Repeat every entry below exactly.

-------- DATA PROVIDED

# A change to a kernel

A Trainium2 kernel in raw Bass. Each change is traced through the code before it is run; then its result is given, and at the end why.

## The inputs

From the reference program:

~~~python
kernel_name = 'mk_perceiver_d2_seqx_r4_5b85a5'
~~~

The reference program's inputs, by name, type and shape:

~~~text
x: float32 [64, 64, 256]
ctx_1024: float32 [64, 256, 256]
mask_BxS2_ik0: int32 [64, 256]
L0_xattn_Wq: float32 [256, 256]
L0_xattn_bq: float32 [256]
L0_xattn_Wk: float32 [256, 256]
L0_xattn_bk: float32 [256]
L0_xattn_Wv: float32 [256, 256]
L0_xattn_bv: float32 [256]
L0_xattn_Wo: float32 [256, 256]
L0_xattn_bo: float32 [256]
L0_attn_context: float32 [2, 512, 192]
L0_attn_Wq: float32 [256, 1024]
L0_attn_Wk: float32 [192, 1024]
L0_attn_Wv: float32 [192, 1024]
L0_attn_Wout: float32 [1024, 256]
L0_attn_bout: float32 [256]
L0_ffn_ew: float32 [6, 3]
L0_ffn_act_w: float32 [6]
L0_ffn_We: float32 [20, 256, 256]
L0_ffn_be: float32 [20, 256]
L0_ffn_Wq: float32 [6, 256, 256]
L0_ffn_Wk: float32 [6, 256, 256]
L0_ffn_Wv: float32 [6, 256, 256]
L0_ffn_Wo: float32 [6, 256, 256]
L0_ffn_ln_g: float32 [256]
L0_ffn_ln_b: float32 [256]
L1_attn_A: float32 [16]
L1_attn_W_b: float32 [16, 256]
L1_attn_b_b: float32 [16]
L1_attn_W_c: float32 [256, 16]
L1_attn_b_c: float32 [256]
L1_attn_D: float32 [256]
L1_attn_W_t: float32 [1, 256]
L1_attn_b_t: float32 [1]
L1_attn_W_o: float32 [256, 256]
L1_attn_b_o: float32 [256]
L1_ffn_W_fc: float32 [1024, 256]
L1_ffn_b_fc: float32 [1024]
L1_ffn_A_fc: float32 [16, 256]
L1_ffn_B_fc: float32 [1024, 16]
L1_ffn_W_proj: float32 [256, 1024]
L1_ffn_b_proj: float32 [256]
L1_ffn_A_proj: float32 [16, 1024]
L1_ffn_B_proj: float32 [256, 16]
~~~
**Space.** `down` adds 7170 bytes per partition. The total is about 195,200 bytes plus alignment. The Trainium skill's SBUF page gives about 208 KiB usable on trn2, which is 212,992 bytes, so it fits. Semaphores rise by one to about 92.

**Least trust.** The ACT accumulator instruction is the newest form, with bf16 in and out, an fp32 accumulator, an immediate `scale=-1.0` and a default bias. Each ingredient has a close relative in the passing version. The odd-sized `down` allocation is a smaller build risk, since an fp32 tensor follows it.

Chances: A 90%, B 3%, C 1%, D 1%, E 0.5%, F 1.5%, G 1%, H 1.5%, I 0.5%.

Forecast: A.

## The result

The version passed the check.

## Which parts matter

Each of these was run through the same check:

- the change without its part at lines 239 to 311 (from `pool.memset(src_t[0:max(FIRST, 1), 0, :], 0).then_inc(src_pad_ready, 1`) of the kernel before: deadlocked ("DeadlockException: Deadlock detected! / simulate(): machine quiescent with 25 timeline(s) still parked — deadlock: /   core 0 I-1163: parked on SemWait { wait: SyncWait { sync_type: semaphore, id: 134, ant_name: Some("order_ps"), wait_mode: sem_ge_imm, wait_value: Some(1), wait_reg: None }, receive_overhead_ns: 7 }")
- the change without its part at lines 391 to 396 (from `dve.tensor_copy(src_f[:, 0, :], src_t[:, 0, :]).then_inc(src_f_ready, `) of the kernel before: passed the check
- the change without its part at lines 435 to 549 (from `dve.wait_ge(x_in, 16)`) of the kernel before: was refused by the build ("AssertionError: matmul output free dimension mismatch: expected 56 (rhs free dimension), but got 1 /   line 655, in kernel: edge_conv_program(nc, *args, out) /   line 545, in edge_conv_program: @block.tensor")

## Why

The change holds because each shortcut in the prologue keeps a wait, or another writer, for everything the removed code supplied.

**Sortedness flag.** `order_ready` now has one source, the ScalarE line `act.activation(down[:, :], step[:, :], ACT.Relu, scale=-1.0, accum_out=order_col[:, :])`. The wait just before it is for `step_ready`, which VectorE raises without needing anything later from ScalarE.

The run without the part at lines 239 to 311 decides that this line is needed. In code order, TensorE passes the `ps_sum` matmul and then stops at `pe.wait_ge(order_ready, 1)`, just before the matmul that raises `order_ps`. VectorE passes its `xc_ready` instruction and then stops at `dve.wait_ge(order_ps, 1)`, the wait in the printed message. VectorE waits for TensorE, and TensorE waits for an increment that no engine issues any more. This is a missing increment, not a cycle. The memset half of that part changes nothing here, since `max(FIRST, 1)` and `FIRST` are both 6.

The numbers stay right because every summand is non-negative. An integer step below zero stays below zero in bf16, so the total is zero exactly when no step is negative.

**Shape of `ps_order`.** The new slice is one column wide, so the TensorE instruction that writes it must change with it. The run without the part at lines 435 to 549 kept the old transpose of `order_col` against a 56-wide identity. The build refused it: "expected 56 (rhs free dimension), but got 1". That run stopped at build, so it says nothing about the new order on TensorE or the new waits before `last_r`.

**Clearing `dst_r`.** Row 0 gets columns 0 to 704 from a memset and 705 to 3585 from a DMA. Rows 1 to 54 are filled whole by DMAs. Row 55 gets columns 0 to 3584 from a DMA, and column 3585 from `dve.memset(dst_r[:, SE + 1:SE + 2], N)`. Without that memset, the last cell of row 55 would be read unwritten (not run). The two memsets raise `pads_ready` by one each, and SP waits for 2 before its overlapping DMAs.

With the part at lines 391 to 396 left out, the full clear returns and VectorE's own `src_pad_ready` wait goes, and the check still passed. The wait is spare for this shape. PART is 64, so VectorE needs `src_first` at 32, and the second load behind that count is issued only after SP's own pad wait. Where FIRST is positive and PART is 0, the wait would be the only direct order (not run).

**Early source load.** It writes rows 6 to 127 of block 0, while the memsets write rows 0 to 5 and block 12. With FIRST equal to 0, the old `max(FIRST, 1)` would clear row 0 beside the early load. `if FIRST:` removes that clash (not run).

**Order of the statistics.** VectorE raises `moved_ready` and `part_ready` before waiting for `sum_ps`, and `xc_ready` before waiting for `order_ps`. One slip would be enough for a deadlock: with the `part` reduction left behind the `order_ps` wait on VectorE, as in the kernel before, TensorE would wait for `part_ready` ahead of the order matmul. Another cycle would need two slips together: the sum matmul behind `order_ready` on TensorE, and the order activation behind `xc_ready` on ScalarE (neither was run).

----------------

WRITTEN REPLY:
# A change to a kernel

A Trainium2 kernel in raw Bass. Each change is traced through the code before it is run; then its result is given, and at the end why.

## The inputs

From the reference program:

~~~python
kernel_name = 'mk_perceiver_d2_seqx_r4_5b85a5'
~~~

The reference program's inputs, by name, type and shape:

~~~text
x: float32 [64, 64, 256]
ctx_1024: float32 [64, 256, 256]
mask_BxS2_ik0: int32 [64, 256]
L0_xattn_Wq: float32 [256, 256]
L0_xattn_bq: float32 [256]
L0_xattn_Wk: float32 [256, 256]
L0_xattn_bk: float32 [256]
L0_xattn_Wv: float32 [256, 256]
L0_xattn_bv: float32 [256]
L0_xattn_Wo: float32 [256, 256]
L0_xattn_bo: float32 [256]
L0_attn_context: float32 [2, 512, 192]
L0_attn_Wq: float32 [256, 1024]
L0_attn_Wk: float32 [192, 1024]
L0_attn_Wv: float32 [192, 1024]
L0_attn_Wout: float32 [1024, 256]
L0_attn_bout: float32 [256]
L0_ffn_ew: float32 [6, 3]
L0_ffn_act_w: float32 [6]
L0_ffn_We: float32 [20, 256, 256]
L0_ffn_be: float32 [20, 256]
L0_ffn_Wq: float32 [6, 256, 256]
L0_ffn_Wk: float32 [6, 256, 256]
L0_ffn_Wv: float32 [6, 256, 256]
L0_ffn_Wo: float32 [6, 256, 256]
L0_ffn_ln_g: float32 [256]
L0_ffn_ln_b: float32 [256]
L1_attn_A: float32 [16]
L1_attn_W_b: float32 [16, 256]
L1_attn_b_b: float32 [16]
L1_attn_W_c: float32 [256, 16]
L1_attn_b_c: float32 [256]
L1_attn_D: float32 [256]
L1_attn_W_t: float32 [1, 256]
L1_attn_b_t: float32 [1]
L1_attn_W_o: float32 [256, 256]
L1_attn_b_o: float32 [256]
L1_ffn_W_fc: float32 [1024, 256]
L1_ffn_b_fc: float32 [1024]
L1_ffn_A_fc: float32 [16, 256]
L1_ffn_B_fc: float32 [1024, 16]
L1_ffn_W_proj: float32 [256, 1024]
L1_ffn_b_proj: float32 [256]
L1_ffn_A_proj: float32 [16, 1024]
L1_ffn_B_proj: float32 [256, 16]
~~~
**Space.** `down` adds 7170 bytes per partition. The total is about 195,200 bytes plus alignment. The Trainium skill's SBUF page gives about 208 KiB usable on trn2, which is 212,992 bytes, so it fits. Semaphores rise by one to about 92.

**Least trust.** The ACT accumulator instruction is the newest form, with bf16 in and out, an fp32 accumulator, an immediate `scale=-1.0` and a default bias. Each ingredient has a close relative in the passing version. The odd-sized `down` allocation is a smaller build risk, since an fp32 tensor follows it.

Chances: A 90%, B 3%, C 1%, D 1%, E 0.5%, F 1.5%, G 1%, H 1.5%, I 0.5%.

Forecast: A.

## The result

The version passed the check.

## Which parts matter

Each of these was run through the same check:

- the change without its part at lines 239 to 311 (from `pool.memset(src_t[0:max(FIRST, 1), 0, :], 0).then_inc(src_pad_ready, 1`) of the kernel before: deadlocked ("DeadlockException: Deadlock detected! / simulate(): machine quiescent with 25 timeline(s) still parked — deadlock: /   core 0 I-1163: parked on SemWait { wait: SyncWait { sync_type: semaphore, id: 134, ant_name: Some("order_ps"), wait_mode: sem_ge_imm, wait_value: Some(1), wait_reg: None }, receive_overhead_ns: 7 }")
- the change without its part at lines 391 to 396 (from `dve.tensor_copy(src_f[:, 0, :], src_t[:, 0, :]).then_inc(src_f_ready, `) of the kernel before: passed the check
- the change without its part at lines 435 to 549 (from `dve.wait_ge(x_in, 16)`) of the kernel before: was refused by the build ("AssertionError: matmul output free dimension mismatch: expected 56 (rhs free dimension), but got 1 /   line 655, in kernel: edge_conv_program(nc, *args, out) /   line 545, in edge_conv_program: @block.tensor")

## Why

The change holds because each shortcut in the prologue keeps a wait, or another writer, for everything the removed code supplied.

**Sortedness flag.** `order_ready` now has one source, the ScalarE line `act.activation(down[:, :], step[:, :], ACT.Relu, scale=-1.0, accum_out=order_col[:, :])`. The wait just before it is for `step_ready`, which VectorE raises without needing anything later from ScalarE.

The run without the part at lines 239 to 311 decides that this line is needed. In code order, TensorE passes the `ps_sum` matmul and then stops at `pe.wait_ge(order_ready, 1)`, just before the matmul that raises `order_ps`. VectorE passes its `xc_ready` instruction and then stops at `dve.wait_ge(order_ps, 1)`, the wait in the printed message. VectorE waits for TensorE, and TensorE waits for an increment that no engine issues any more. This is a missing increment, not a cycle. The memset half of that part changes nothing here, since `max(FIRST, 1)` and `FIRST` are both 6.

The numbers stay right because every summand is non-negative. An integer step below zero stays below zero in bf16, so the total is zero exactly when no step is negative.

**Shape of `ps_order`.** The new slice is one column wide, so the TensorE instruction that writes it must change with it. The run without the part at lines 435 to 549 kept the old transpose of `order_col` against a 56-wide identity. The build refused it: "expected 56 (rhs free dimension), but got 1". That run stopped at build, so it says nothing about the new order on TensorE or the new waits before `last_r`.

**Clearing `dst_r`.** Row 0 gets columns 0 to 704 from a memset and 705 to 3585 from a DMA. Rows 1 to 54 are filled whole by DMAs. Row 55 gets columns 0 to 3584 from a DMA, and column 3585 from `dve.memset(dst_r[:, SE + 1:SE + 2], N)`. Without that memset, the last cell of row 55 would be read unwritten (not run). The two memsets raise `pads_ready` by one each, and SP waits for 2 before its overlapping DMAs.

With the part at lines 391 to 396 left out, the full clear returns and VectorE's own `src_pad_ready` wait goes, and the check still passed. The wait is spare for this shape. PART is 64, so VectorE needs `src_first` at 32, and the second load behind that count is issued only after SP's own pad wait. Where FIRST is positive and PART is 0, the wait would be the only direct order (not run).

**Early source load.** It writes rows 6 to 127 of block 0, while the memsets write rows 0 to 5 and block 12. With FIRST equal to 0, the old `max(FIRST, 1)` would clear row 0 beside the early load. `if FIRST:` removes that clash (not run).

**Order of the statistics.** VectorE raises `moved_ready` and `part_ready` before waiting for `sum_ps`, and `xc_ready` before waiting for `order_ps`. One slip would be enough for a deadlock: with the `part` reduction left behind the `order_ps` wait on VectorE, as in the kernel before, TensorE would wait for `part_ready` ahead of the order matmul. Another cycle would need two slips together: the sum matmul behind `order_ready` on TensorE, and the order activation behind `xc_ready` on ScalarE (neither was run).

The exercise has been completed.